One interesting question is whether the pattern of transportation among females is the same as that among males. We can compare the relative frequencies of all the categories for females with their counterparts among males. There are 148 female students and 125 male students in total; therefore, the relative frequencies of the five categories for females are 25/148, 80/148, 5/148, 38/148, 0/148 as compared to 28/125, 56/125, 4/125, 36/125, 1/125 for males.
The distributions of “transportation” for females and males can be compared graphically using a side-by-side pie chart and a side-by-side bar chart.
The side-by-side pie chart shows that the patterns in transportation among females and male are very similar, since the two pie charts are almost identical. The side-by-side bar chart based on the relative frequency gives the same conclusion: the distributions of “transportation” for female and male are very similar, which implies there is no significant difference between female and male in the way they come to school.
When we compare the distributions of two different groups using a side-by-side bar chart, we should use the relative frequency as the y-axis. Using frequency as the y-axis and comparing the frequencies alone, without taking into account the total of each group, can be misleading.
1.4.2 Organizing Quantitative Discrete Data
We are able to list all possible values for a quantitative discrete variable; therefore, for a quantitative discrete variable with only a few different values, we can describe it using tools similar to those for qualitative variables, i.e., a (relative) frequency table and histogram.
A histogram is somewhat similar to a bar chart. The x-axis shows the value of the variable of interest and the y-axis displays either frequencies or relative frequencies. Histograms can be used to describe both quantitative discrete and quantitative continuous variables. For a continuous variable, we cut the range of the variable into subintervals of equal width and draw one rectangle for each subinterval; the height of the rectangle is the number of observations falling into the corresponding subinterval. For a discrete variable with a small number of possible values, we can draw a rectangle with equal width for each value, the height of each rectangle is either the frequency or relative frequency.

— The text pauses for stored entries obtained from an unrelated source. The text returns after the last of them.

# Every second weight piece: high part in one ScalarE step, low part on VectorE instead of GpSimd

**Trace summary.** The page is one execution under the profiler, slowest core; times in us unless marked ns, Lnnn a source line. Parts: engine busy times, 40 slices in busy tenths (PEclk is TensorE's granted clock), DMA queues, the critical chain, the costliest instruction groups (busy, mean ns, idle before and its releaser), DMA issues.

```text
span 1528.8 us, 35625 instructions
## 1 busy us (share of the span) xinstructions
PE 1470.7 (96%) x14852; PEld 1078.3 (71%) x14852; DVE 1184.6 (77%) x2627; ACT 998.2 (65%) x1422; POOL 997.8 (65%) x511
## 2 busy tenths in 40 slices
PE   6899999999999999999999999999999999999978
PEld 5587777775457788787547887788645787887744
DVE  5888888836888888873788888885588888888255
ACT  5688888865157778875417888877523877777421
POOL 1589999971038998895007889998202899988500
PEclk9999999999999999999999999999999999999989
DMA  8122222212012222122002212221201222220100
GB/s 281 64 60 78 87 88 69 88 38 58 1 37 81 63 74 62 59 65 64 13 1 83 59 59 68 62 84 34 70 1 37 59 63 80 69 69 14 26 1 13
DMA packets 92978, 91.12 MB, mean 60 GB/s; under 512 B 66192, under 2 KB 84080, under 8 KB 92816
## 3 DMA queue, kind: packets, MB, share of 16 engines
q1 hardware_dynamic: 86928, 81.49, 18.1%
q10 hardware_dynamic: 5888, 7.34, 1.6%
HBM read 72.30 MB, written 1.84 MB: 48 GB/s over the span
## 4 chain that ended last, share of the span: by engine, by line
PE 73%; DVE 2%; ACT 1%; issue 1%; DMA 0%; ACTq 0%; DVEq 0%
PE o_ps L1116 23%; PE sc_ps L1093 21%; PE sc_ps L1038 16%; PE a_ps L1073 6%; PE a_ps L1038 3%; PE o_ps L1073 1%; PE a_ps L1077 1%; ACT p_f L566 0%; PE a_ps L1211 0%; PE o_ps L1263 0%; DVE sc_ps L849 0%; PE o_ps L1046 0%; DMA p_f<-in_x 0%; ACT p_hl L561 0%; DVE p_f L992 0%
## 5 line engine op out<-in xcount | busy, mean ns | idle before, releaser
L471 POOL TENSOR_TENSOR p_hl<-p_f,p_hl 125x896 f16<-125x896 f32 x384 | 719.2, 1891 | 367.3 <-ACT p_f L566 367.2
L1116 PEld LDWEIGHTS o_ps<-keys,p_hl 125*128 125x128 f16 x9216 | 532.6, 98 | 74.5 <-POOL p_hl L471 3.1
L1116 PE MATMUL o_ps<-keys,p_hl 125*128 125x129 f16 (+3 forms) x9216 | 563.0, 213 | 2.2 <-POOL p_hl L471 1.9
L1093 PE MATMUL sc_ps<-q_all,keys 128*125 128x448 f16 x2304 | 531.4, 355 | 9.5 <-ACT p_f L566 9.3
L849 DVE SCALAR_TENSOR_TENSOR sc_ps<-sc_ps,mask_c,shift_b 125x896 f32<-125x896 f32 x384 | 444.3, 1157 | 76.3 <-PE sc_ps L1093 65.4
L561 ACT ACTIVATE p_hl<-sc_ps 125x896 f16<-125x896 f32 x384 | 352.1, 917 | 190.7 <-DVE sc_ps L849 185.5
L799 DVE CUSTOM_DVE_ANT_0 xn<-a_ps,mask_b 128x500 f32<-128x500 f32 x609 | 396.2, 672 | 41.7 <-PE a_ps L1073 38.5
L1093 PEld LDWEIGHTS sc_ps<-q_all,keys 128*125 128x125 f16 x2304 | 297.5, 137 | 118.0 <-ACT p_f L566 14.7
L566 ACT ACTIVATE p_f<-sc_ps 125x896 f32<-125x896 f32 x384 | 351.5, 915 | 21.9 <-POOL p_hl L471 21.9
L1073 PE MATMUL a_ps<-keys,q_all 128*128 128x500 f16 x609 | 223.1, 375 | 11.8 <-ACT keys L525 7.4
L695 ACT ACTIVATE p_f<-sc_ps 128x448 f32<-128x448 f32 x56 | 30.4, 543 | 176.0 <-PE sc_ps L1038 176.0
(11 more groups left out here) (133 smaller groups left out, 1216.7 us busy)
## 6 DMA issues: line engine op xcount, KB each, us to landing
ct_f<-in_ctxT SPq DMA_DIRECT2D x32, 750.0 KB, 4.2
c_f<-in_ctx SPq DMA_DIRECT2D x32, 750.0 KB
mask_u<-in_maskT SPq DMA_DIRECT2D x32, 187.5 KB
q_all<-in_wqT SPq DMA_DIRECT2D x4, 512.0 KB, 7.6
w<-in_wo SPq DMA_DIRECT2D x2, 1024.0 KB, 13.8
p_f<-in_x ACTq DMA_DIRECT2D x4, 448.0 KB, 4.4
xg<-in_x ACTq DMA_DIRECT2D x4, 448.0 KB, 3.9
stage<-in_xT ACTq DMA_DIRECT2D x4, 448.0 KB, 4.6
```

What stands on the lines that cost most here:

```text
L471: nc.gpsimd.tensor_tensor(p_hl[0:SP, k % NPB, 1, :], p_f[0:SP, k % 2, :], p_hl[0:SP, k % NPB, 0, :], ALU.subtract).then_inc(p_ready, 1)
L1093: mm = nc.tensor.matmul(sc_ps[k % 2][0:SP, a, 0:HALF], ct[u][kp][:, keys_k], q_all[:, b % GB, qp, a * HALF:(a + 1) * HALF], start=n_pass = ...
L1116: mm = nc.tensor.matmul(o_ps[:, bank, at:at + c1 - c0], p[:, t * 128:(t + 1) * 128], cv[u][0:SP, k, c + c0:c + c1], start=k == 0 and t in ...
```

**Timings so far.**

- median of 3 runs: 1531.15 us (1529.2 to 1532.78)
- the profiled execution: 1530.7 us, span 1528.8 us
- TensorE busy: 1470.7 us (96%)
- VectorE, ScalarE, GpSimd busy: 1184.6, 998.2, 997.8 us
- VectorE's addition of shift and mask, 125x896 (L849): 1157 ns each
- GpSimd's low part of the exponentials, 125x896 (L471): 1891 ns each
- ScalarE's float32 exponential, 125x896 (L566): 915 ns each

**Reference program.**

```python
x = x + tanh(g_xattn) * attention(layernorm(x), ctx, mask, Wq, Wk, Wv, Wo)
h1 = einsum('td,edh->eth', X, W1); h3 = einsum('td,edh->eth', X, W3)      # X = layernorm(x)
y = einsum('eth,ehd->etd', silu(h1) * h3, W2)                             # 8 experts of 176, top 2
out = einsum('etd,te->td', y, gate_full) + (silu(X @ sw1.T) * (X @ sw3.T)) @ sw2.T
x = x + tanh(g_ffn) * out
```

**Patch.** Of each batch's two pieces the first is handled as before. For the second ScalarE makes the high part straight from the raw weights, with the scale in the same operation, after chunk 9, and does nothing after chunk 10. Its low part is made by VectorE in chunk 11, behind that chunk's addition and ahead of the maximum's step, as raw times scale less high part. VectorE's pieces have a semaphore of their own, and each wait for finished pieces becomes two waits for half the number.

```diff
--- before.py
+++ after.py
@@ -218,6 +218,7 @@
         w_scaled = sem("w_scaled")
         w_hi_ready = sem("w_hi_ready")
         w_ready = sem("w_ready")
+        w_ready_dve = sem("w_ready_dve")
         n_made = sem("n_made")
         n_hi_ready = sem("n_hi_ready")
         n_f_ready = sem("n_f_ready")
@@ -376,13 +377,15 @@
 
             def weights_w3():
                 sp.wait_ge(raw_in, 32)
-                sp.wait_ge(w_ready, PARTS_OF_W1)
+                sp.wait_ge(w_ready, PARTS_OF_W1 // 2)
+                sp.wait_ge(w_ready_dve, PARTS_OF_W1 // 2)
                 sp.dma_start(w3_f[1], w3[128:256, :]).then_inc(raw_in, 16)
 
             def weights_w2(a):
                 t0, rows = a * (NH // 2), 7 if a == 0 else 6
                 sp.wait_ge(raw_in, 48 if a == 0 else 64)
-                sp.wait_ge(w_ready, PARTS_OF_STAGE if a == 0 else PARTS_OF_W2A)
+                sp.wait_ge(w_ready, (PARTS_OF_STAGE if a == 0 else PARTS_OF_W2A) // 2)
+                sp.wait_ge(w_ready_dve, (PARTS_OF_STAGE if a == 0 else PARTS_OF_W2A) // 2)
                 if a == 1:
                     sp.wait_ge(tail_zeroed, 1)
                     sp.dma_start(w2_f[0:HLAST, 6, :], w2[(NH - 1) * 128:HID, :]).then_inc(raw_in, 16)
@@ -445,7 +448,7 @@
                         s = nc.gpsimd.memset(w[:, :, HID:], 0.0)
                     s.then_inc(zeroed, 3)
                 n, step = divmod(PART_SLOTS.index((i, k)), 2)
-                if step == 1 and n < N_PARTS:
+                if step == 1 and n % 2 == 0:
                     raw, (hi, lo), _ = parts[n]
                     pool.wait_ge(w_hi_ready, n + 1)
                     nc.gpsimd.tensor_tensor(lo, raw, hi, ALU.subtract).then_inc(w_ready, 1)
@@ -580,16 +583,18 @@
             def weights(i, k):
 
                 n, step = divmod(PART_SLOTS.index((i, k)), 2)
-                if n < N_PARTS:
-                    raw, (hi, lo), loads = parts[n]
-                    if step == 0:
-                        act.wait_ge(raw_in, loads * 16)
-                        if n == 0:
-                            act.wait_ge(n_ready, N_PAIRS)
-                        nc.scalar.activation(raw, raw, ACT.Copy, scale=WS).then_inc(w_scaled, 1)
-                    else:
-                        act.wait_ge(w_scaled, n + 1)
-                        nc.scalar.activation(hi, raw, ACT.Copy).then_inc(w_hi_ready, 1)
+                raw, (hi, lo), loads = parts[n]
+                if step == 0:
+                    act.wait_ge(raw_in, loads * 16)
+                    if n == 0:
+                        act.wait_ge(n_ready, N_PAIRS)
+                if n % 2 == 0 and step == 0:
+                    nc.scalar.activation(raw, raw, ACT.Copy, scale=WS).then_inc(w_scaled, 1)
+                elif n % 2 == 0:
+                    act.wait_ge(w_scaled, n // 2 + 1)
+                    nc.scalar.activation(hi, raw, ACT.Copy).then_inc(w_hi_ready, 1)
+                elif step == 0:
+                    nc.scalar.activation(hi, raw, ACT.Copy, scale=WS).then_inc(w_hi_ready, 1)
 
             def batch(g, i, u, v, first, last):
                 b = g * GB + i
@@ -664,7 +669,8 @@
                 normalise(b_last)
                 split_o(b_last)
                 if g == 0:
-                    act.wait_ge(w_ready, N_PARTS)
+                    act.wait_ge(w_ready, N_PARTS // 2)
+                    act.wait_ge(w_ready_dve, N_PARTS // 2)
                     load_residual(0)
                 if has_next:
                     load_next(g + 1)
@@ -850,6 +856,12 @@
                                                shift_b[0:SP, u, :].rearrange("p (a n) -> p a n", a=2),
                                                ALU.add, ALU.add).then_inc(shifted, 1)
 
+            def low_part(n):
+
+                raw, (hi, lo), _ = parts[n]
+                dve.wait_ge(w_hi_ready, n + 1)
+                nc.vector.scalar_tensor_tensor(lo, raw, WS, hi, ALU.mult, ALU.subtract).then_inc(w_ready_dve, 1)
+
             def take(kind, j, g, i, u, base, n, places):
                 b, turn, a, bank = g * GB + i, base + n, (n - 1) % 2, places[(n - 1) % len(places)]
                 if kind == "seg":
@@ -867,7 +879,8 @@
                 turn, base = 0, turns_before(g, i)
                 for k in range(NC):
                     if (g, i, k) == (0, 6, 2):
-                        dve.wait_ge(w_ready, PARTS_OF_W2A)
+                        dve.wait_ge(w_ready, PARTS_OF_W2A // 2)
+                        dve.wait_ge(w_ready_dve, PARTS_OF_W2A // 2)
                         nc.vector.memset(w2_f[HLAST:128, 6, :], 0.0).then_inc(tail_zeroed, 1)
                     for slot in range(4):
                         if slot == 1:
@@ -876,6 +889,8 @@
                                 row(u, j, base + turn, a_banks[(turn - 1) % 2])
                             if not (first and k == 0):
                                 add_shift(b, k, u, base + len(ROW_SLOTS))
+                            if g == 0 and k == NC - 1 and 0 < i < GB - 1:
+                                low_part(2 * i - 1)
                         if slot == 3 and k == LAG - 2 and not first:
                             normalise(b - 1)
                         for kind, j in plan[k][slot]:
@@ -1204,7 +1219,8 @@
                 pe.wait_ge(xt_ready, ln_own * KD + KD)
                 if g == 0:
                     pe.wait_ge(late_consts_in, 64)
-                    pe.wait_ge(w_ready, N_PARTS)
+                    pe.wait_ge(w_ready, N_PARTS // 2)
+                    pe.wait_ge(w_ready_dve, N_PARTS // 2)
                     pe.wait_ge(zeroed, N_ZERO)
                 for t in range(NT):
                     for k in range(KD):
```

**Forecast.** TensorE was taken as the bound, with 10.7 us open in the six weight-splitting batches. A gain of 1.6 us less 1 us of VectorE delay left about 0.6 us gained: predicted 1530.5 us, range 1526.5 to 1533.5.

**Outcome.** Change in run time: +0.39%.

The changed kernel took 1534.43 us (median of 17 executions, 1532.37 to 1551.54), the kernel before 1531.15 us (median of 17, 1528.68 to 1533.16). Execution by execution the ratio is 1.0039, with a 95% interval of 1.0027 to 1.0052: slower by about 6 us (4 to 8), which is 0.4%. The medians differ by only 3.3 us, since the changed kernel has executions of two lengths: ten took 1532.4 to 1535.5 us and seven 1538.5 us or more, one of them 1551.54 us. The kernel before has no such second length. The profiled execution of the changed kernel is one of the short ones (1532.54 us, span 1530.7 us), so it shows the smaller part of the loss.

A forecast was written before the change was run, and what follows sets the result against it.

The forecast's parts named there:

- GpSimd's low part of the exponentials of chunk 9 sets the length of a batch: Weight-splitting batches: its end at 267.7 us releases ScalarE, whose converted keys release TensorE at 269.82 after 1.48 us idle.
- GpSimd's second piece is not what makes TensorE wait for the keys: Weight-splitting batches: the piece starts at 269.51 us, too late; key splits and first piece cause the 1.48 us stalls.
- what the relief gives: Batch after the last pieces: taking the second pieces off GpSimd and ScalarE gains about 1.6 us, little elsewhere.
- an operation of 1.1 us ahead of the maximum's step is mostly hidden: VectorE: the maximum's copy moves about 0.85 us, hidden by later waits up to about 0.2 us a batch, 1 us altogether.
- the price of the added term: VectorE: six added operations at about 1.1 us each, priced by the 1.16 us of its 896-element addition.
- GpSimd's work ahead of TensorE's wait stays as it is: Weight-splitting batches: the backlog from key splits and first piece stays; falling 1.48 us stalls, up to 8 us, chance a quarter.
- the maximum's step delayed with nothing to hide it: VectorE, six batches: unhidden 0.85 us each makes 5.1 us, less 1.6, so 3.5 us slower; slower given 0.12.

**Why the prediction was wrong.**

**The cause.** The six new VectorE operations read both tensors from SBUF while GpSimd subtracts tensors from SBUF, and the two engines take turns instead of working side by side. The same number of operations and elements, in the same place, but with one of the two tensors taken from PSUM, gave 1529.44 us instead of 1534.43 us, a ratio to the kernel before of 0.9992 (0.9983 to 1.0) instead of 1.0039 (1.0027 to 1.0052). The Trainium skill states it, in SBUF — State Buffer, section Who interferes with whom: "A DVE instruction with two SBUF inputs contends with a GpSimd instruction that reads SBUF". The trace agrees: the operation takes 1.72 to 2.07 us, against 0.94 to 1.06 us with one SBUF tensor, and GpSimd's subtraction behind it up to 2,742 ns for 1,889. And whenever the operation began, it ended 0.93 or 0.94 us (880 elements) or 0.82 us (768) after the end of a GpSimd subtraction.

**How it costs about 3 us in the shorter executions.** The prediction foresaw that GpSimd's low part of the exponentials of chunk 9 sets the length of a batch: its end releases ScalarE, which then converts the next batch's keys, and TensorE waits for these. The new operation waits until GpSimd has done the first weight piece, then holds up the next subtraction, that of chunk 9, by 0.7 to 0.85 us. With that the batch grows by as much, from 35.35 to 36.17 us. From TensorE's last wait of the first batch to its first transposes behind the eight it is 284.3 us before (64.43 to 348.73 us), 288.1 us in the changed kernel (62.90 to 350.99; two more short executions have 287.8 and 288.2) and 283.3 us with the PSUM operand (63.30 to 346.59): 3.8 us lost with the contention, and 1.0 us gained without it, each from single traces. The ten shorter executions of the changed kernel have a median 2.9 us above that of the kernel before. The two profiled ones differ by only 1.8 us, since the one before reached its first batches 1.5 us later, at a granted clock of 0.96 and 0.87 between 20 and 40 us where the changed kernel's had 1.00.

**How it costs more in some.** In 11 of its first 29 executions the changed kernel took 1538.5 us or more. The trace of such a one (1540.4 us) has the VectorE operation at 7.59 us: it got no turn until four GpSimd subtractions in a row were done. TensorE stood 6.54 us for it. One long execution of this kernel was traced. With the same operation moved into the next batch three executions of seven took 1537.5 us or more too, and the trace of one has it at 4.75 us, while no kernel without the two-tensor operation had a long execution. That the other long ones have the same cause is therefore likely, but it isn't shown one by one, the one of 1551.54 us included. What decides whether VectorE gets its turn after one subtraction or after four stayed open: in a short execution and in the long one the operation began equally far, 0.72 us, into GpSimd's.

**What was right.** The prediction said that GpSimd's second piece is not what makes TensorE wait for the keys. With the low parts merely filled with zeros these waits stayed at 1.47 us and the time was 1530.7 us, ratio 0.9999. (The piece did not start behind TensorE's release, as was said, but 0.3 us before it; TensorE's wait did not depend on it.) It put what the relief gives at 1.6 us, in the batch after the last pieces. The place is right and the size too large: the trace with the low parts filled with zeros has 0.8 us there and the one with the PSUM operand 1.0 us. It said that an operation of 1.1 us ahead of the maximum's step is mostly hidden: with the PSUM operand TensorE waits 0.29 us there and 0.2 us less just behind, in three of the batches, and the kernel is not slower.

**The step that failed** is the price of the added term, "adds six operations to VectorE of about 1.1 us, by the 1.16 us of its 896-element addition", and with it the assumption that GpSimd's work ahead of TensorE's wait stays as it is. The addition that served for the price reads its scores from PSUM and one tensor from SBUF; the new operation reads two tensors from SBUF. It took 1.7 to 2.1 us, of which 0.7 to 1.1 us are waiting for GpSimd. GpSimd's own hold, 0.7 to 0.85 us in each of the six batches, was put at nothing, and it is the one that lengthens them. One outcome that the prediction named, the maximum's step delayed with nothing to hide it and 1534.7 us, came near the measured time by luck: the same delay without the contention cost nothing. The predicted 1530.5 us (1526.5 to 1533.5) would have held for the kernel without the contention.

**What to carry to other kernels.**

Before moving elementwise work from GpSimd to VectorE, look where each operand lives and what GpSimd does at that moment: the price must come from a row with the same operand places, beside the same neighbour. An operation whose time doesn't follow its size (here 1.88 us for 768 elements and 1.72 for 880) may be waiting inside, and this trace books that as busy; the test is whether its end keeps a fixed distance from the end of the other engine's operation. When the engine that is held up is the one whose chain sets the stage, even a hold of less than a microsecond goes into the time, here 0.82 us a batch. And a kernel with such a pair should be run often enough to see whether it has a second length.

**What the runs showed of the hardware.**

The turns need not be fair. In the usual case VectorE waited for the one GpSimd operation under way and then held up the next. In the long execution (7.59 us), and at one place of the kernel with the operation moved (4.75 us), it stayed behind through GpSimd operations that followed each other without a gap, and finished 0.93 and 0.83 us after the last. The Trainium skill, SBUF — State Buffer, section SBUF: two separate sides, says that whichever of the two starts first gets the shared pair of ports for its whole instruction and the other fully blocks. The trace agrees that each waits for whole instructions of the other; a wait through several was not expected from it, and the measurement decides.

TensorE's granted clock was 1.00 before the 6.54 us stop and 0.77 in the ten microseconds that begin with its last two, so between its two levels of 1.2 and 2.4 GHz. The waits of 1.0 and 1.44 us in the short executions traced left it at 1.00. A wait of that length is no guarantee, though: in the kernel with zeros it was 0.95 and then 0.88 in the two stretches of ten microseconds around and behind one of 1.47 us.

Example: Organizing Quantitative Discrete Variables
There are 100 students in a class; ten have no siblings, thirty have one sibling, thirty-five have two siblings, fifteen have three siblings, and ten have more than three siblings.
We can use a (relative) frequency table and a histogram to summarize the data.

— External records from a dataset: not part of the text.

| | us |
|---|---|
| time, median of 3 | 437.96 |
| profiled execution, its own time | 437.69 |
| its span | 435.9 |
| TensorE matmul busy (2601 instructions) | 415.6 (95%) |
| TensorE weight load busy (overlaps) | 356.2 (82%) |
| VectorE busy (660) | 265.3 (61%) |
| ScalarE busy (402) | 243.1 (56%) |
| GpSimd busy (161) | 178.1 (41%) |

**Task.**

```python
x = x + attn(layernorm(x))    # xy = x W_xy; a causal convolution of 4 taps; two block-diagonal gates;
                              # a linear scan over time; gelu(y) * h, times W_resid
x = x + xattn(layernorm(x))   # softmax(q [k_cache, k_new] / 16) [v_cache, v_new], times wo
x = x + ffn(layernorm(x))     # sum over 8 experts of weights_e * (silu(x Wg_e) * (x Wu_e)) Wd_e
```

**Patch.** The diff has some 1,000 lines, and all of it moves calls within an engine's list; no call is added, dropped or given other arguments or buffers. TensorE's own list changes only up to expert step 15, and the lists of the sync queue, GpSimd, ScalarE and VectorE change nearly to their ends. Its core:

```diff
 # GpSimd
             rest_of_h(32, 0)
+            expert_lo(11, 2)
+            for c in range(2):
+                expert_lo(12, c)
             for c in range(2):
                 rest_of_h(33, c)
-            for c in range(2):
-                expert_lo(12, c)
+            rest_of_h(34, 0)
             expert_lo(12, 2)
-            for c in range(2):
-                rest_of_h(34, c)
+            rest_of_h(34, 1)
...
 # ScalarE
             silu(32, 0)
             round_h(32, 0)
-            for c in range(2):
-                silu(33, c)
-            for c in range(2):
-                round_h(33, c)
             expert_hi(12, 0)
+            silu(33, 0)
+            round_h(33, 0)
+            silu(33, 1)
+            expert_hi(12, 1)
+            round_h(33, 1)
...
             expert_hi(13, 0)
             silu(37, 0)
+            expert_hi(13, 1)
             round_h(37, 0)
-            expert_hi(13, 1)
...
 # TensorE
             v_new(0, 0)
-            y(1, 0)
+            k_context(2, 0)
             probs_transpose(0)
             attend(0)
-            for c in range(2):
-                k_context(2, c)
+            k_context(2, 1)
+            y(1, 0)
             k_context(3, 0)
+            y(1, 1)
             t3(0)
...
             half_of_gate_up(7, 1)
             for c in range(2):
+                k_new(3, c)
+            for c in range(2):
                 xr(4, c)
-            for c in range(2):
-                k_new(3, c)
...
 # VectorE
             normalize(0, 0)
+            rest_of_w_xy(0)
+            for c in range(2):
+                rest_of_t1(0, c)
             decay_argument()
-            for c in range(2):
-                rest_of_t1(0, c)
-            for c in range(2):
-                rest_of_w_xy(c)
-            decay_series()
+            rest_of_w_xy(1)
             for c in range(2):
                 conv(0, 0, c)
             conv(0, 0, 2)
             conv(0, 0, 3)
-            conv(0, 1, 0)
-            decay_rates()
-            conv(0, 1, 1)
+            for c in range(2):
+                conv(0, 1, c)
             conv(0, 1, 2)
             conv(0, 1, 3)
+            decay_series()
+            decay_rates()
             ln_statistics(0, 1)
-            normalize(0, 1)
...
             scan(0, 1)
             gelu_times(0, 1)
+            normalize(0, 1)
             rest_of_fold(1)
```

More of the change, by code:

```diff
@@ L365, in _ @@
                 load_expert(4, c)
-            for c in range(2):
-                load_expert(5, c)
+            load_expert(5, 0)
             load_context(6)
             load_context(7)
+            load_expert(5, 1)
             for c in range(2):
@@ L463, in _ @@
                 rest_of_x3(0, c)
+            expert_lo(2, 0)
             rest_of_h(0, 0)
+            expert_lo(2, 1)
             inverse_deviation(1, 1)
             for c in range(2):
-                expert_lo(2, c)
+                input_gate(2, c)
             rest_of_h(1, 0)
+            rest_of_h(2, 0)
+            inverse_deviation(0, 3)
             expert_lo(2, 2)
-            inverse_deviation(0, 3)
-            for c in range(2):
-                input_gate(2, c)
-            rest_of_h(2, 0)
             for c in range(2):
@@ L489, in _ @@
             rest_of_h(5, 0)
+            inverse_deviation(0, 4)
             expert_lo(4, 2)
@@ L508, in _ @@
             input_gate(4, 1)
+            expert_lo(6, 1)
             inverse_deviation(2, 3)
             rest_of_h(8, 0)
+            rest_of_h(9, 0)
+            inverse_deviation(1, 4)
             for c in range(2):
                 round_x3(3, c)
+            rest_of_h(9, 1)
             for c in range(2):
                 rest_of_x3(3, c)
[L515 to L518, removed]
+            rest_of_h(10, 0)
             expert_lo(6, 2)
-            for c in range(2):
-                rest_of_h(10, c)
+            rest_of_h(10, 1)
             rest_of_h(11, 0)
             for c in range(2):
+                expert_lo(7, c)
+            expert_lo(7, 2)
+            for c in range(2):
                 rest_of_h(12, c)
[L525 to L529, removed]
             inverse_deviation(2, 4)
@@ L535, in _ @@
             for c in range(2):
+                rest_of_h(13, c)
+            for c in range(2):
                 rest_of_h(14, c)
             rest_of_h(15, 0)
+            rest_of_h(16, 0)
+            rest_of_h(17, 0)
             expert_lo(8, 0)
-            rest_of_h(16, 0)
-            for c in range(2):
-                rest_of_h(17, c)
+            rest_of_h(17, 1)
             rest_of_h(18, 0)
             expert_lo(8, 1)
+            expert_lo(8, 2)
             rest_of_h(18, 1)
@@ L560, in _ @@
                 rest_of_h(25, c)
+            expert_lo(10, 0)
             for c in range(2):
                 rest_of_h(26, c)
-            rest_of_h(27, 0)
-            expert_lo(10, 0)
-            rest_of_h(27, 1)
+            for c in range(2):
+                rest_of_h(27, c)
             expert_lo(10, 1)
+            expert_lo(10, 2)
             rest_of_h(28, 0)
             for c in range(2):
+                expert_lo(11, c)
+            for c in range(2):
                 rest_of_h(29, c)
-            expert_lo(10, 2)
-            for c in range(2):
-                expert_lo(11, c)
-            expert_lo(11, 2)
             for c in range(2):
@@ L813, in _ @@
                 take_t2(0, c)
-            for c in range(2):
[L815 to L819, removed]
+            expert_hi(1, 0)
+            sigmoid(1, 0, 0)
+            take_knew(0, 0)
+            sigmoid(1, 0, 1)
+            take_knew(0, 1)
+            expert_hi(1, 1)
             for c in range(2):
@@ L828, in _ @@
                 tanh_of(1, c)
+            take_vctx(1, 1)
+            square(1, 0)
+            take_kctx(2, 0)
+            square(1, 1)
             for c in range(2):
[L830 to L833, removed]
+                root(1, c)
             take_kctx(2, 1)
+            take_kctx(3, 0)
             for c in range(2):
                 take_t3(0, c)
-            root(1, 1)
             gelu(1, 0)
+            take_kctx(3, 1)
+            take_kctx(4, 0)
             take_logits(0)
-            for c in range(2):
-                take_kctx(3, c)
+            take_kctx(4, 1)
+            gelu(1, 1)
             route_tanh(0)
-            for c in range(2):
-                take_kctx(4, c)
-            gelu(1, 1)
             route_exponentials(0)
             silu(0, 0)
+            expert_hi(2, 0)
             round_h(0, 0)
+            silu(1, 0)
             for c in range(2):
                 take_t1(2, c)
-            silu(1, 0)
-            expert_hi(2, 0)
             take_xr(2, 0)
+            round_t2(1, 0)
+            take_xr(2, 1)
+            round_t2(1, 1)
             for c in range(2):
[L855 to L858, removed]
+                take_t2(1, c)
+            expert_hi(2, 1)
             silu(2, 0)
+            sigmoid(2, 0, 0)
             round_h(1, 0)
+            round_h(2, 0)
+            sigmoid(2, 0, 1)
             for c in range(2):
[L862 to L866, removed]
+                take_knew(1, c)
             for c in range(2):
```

Table 1.5: Frequency and Relative Frequency Table of “# of Siblings”
Total | 100 | 1.00 |
# of Siblings | Frequency | Relative Frequency |
0 | 10 | 0.10 |
1 | 30 | 0.30 |
2 | 35 | 0.35 |
3 | 15 | 0.15 |
>3 | 10 | 0.10 |
Difference between a bar chart and a histogram:
- The bars of a bar chart do not touch one another. Since there is often no inherent ordering among the categories, the order among the bars is usually irrelevant (i.e., bars can be switched without affecting the usefulness of the graph).
- The adjacent bars of a histogram do touch one another. Since there is ordering among numbers, that ordering is to be preserved among the bars of a histogram. That is, the first bar corresponds to the smallest value (or the interval of the smallest values), the second bar corresponds to the second smallest value (or the interval of the second smallest values), and so on.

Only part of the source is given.